The investigative publication Hetq.am revealed this week that the relatively small firm called EuroAsphalt won a recent government tender for paving rural roads around Aparan, a small town in Armenia’s central Aragatsotn province. It signed a relevant contract with the local government on September 19 after pledging to carry out the road works for 287 million drams ($595,000).
In June, EuroAsphalt was contracted by the Armenian Ministry of Territorial Administration and Infrastructures to repair country roads in northwestern Shirak province. The repairs were supposed to cost the state 386 million drams.
EuroAsphalt had an authorized capital of just over $100 when it was founded by two little-known individuals in 2018. Simonian’s brother Karlen became its executive director early this year.

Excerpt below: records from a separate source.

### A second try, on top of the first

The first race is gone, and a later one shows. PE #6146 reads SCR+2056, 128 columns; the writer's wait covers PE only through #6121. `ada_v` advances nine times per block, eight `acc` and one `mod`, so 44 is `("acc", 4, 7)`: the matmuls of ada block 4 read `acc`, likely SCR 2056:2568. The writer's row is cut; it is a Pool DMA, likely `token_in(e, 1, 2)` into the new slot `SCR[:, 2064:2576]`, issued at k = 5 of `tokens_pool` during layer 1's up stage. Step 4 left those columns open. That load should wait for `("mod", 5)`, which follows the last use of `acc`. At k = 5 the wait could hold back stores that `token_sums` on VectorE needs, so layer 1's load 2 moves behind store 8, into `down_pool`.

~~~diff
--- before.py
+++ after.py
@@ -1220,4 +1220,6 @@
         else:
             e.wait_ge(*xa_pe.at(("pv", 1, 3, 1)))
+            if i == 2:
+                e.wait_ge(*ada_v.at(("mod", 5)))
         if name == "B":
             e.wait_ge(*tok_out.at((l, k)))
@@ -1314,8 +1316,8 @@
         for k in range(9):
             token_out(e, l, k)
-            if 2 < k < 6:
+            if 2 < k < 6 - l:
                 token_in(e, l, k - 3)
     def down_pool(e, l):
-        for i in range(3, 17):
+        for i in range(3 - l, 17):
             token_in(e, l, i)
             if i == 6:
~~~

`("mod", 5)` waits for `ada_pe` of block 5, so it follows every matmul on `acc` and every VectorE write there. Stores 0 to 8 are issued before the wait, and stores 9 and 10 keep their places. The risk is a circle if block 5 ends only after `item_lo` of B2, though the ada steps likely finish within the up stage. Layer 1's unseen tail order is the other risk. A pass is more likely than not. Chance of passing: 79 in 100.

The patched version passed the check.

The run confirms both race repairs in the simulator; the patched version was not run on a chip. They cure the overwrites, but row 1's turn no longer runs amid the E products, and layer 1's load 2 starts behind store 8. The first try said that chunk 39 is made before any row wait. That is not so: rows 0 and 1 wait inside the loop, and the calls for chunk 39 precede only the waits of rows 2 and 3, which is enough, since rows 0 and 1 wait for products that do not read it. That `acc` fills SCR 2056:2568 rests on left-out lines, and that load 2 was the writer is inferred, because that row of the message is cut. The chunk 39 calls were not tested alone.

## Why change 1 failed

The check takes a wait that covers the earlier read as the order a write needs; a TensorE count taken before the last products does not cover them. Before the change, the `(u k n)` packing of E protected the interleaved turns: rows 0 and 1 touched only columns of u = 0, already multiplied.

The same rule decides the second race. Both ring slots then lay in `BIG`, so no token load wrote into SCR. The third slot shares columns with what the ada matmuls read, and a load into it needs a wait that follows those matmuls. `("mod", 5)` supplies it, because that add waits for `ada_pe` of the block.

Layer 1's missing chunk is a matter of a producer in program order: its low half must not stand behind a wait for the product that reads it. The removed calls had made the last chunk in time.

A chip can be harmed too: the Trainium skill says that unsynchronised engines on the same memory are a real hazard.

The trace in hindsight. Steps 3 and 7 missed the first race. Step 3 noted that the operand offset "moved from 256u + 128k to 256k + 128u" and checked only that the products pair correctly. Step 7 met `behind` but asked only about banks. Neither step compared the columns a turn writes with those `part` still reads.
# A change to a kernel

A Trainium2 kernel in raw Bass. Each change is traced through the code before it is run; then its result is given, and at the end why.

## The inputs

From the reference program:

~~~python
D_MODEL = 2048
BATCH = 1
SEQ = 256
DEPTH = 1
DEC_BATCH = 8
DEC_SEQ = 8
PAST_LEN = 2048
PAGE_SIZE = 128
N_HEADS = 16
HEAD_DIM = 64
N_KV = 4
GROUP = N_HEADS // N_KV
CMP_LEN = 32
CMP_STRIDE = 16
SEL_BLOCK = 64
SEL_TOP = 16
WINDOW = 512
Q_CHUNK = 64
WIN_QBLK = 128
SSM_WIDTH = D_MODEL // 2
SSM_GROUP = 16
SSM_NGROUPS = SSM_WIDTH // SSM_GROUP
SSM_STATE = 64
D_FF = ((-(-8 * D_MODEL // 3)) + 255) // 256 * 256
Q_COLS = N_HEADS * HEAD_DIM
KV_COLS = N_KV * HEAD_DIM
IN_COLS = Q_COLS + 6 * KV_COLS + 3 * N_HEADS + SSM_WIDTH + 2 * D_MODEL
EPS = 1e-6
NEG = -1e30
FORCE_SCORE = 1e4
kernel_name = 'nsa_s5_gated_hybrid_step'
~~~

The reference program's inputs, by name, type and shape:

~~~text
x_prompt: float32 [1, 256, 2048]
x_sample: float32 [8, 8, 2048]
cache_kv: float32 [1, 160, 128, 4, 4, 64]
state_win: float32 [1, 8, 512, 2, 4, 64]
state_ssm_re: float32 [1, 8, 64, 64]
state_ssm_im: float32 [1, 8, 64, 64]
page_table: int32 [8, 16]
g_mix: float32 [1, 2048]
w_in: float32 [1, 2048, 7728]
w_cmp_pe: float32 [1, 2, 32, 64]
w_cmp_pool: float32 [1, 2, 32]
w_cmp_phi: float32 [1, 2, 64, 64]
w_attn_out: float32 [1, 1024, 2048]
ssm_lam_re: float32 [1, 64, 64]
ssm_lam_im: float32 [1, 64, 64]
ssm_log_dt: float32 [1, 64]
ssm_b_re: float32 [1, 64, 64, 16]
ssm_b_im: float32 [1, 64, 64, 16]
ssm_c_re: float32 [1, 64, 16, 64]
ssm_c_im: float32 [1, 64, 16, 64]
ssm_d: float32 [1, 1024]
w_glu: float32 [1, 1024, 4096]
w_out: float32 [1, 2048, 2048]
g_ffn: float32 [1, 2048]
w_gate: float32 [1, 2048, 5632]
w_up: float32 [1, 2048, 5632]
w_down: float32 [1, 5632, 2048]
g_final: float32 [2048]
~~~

Karlen Simonian also manages another construction company called EuroAsphalt-1. It was registered in February 2021 and was worth 140 million drams at the time.
Deputy Prime Minister Suren Papikian, who served as minister of territorial administration until recently, insisted on Thursday that EuroAsphalt won the two contracts as a result of transparent and fair tenders, rather than its chief executive’s government connection.
“If people have information about corruption schemes, let them make it public, for God’s sake,” said Papikian.
Civic activists see a cause for concern, however. Varuzhan Hoktanian of the Armenian affiliate of the anti-corruption watchdog Transparency International said that the integrity of tenders won by individuals linked to state officials has long been in serious doubt in Armenia. He said an Armenian Finance Ministry division in charge of state procurements must therefore scrutinize the contracts granted to EuroAsphalt.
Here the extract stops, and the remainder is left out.